Your goal
Below are records; quote them exactly from the first line through the line that contains "b = jax.random.normal(k3, (E,), dtype=jnp.float32)".

(Items listed in a dataset)
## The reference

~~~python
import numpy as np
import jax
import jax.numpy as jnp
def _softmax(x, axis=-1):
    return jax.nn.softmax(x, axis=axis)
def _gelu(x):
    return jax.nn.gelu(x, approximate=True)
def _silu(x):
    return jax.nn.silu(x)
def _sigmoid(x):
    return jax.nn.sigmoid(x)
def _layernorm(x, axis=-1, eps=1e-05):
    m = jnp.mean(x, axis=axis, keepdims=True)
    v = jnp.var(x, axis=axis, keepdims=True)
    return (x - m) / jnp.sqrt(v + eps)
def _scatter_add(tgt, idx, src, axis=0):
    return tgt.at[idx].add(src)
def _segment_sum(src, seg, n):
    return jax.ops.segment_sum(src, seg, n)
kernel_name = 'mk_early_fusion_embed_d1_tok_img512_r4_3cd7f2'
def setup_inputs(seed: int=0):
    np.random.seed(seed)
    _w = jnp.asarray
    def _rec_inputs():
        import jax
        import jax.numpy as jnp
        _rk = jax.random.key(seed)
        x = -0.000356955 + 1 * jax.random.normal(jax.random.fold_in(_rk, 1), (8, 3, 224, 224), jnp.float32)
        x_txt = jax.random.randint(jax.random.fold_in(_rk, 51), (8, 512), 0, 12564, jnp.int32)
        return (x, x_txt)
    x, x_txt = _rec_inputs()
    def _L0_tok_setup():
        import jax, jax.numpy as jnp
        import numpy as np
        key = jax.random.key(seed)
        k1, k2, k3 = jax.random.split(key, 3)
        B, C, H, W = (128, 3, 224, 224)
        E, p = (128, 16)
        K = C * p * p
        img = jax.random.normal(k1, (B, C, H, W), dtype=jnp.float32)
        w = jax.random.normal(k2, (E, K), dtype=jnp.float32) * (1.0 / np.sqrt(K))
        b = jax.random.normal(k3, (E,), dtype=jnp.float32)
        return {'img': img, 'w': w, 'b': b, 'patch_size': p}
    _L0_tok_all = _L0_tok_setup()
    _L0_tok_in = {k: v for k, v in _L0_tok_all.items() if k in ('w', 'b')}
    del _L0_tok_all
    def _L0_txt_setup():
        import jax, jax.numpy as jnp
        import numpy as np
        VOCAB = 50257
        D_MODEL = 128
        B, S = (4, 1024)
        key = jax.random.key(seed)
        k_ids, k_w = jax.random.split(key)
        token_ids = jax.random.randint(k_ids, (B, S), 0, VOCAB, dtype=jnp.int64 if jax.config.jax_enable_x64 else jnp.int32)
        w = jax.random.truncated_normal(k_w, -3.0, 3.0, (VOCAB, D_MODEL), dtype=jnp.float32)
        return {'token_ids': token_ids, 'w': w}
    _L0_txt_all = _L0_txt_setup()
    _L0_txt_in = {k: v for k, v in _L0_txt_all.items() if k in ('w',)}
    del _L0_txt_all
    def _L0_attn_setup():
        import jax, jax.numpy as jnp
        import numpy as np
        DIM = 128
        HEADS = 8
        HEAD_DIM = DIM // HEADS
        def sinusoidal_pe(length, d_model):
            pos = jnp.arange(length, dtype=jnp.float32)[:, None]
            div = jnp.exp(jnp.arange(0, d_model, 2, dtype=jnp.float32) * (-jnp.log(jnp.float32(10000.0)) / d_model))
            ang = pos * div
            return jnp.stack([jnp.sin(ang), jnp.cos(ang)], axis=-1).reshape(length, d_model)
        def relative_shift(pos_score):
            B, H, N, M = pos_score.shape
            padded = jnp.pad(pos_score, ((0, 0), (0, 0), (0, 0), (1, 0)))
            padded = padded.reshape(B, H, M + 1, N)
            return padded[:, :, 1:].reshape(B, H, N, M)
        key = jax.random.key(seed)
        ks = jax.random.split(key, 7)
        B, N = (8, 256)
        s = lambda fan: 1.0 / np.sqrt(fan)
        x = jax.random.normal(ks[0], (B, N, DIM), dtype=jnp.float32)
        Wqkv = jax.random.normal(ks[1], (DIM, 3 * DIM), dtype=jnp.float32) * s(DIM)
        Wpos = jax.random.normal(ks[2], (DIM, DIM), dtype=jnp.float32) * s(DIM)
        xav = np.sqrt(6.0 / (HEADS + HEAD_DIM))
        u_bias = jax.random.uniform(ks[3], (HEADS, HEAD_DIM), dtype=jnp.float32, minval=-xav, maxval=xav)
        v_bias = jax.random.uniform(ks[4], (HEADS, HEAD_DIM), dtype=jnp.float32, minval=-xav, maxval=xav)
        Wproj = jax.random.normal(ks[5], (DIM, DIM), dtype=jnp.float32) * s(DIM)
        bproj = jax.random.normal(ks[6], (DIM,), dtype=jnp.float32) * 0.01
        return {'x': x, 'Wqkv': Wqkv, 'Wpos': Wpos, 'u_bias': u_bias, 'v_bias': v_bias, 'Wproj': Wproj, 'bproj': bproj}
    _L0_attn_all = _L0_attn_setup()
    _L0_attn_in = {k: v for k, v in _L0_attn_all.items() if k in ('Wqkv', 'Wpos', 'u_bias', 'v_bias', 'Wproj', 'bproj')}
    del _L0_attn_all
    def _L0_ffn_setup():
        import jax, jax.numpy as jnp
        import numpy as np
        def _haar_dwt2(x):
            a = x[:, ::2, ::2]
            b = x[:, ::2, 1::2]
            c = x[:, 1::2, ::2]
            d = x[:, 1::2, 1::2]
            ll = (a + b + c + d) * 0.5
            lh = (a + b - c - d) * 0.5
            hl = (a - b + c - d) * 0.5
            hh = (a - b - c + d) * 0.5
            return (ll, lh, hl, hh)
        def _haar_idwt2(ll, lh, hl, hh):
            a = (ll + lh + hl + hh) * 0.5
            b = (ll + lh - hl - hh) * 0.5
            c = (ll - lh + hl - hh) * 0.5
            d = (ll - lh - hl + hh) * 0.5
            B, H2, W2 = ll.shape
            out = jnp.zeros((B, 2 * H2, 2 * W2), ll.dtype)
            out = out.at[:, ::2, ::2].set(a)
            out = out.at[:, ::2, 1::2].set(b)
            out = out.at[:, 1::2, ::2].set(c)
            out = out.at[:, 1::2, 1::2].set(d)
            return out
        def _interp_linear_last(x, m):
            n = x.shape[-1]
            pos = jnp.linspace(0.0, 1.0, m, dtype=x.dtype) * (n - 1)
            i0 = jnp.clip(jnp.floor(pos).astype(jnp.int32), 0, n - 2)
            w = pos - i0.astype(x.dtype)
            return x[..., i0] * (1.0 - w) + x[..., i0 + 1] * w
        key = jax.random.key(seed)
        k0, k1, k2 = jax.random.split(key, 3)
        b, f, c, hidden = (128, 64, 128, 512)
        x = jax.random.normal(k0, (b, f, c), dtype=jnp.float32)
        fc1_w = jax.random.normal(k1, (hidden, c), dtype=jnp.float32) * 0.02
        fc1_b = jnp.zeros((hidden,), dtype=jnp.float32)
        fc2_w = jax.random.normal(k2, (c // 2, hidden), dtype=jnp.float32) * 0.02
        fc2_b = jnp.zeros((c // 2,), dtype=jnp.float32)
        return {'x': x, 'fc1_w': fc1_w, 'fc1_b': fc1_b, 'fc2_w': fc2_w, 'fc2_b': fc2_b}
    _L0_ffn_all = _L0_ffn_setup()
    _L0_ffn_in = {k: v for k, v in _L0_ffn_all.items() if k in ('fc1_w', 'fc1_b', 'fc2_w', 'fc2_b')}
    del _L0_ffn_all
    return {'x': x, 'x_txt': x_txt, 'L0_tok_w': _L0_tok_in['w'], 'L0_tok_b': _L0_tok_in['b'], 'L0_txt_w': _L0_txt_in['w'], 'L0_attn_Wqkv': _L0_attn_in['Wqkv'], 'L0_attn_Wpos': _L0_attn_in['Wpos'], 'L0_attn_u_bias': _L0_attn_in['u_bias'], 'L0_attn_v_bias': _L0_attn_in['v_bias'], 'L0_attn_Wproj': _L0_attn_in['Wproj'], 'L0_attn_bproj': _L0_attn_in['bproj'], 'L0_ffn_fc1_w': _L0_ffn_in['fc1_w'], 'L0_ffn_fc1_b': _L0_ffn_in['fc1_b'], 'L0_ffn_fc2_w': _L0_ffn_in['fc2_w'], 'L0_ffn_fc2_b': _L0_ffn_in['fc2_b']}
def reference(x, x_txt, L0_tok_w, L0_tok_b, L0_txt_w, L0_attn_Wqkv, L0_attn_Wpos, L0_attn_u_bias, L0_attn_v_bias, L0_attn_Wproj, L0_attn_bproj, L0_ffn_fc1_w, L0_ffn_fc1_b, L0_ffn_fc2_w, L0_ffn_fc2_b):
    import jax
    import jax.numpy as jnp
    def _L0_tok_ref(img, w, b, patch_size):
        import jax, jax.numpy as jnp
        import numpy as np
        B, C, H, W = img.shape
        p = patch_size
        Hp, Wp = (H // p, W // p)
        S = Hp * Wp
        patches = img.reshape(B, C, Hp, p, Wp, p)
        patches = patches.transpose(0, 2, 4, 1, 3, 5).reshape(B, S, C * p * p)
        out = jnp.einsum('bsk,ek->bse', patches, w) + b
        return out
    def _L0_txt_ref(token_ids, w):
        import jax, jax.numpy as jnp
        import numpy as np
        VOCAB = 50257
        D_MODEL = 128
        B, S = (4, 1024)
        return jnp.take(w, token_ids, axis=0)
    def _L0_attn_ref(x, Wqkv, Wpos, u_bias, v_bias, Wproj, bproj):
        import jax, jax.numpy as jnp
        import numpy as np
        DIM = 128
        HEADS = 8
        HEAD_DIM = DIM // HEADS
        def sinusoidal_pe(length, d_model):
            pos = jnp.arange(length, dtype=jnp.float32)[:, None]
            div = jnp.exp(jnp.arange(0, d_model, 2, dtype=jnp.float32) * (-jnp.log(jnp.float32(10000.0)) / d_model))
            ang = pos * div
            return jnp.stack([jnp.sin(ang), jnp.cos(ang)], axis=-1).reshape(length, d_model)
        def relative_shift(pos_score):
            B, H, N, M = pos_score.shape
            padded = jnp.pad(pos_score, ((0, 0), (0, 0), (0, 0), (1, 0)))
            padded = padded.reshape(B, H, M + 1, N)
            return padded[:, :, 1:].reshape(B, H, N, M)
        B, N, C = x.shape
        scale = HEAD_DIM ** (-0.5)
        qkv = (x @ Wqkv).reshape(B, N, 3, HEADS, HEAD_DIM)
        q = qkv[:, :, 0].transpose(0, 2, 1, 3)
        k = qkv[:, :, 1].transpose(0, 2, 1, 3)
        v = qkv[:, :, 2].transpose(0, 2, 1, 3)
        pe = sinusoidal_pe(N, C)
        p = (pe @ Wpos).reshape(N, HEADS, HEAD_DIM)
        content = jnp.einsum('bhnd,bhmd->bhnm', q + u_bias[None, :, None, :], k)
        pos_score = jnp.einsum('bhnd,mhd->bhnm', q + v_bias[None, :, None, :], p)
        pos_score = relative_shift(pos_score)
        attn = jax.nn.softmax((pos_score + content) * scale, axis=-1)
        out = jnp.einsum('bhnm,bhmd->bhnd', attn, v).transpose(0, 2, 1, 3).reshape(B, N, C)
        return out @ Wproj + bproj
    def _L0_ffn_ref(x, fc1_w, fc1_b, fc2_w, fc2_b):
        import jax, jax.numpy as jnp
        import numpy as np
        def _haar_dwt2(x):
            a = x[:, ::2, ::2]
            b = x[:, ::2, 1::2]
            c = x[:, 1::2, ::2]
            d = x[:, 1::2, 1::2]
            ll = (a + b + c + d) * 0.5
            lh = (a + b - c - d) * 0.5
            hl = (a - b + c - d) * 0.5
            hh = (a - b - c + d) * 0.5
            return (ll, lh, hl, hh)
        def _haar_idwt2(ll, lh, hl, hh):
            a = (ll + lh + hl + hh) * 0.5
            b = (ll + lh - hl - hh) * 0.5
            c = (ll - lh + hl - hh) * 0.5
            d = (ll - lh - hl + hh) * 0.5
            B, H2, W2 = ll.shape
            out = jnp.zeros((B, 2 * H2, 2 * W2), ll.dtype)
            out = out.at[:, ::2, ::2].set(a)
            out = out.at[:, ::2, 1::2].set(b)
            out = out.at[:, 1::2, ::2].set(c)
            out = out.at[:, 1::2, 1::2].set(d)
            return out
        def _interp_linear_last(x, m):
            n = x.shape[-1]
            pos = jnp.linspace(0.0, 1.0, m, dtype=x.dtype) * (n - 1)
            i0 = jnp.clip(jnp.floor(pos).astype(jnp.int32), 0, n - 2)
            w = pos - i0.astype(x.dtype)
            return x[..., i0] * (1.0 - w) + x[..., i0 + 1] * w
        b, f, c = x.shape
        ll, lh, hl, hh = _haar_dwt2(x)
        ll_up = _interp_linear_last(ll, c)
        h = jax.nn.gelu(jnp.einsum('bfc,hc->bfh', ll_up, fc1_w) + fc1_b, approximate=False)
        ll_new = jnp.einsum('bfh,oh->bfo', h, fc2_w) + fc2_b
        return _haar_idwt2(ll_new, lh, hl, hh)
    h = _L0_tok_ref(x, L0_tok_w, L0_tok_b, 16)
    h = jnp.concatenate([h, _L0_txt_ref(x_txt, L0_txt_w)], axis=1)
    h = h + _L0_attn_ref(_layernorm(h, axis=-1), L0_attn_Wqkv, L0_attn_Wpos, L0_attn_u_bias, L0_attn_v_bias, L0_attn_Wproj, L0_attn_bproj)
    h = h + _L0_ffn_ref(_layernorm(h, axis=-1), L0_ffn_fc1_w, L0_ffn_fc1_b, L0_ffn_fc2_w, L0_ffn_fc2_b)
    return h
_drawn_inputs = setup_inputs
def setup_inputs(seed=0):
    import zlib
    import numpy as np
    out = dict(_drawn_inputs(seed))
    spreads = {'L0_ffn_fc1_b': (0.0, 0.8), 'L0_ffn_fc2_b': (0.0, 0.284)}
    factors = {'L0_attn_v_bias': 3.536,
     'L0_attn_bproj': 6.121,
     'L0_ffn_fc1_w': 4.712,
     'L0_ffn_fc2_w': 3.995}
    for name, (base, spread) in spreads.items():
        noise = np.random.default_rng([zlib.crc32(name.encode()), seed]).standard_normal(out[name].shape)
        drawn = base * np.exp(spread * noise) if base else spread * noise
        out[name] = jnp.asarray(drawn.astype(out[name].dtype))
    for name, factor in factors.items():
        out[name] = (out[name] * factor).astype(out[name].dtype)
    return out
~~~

Completed task
## The reference

~~~python
import numpy as np
import jax
import jax.numpy as jnp
def _softmax(x, axis=-1):
    return jax.nn.softmax(x, axis=axis)
def _gelu(x):
    return jax.nn.gelu(x, approximate=True)
def _silu(x):
    return jax.nn.silu(x)
def _sigmoid(x):
    return jax.nn.sigmoid(x)
def _layernorm(x, axis=-1, eps=1e-05):
    m = jnp.mean(x, axis=axis, keepdims=True)
    v = jnp.var(x, axis=axis, keepdims=True)
    return (x - m) / jnp.sqrt(v + eps)
def _scatter_add(tgt, idx, src, axis=0):
    return tgt.at[idx].add(src)
def _segment_sum(src, seg, n):
    return jax.ops.segment_sum(src, seg, n)
kernel_name = 'mk_early_fusion_embed_d1_tok_img512_r4_3cd7f2'
def setup_inputs(seed: int=0):
    np.random.seed(seed)
    _w = jnp.asarray
    def _rec_inputs():
        import jax
        import jax.numpy as jnp
        _rk = jax.random.key(seed)
        x = -0.000356955 + 1 * jax.random.normal(jax.random.fold_in(_rk, 1), (8, 3, 224, 224), jnp.float32)
        x_txt = jax.random.randint(jax.random.fold_in(_rk, 51), (8, 512), 0, 12564, jnp.int32)
        return (x, x_txt)
    x, x_txt = _rec_inputs()
    def _L0_tok_setup():
        import jax, jax.numpy as jnp
        import numpy as np
        key = jax.random.key(seed)
        k1, k2, k3 = jax.random.split(key, 3)
        B, C, H, W = (128, 3, 224, 224)
        E, p = (128, 16)
        K = C * p * p
        img = jax.random.normal(k1, (B, C, H, W), dtype=jnp.float32)
        w = jax.random.normal(k2, (E, K), dtype=jnp.float32) * (1.0 / np.sqrt(K))
        b = jax.random.normal(k3, (E,), dtype=jnp.float32)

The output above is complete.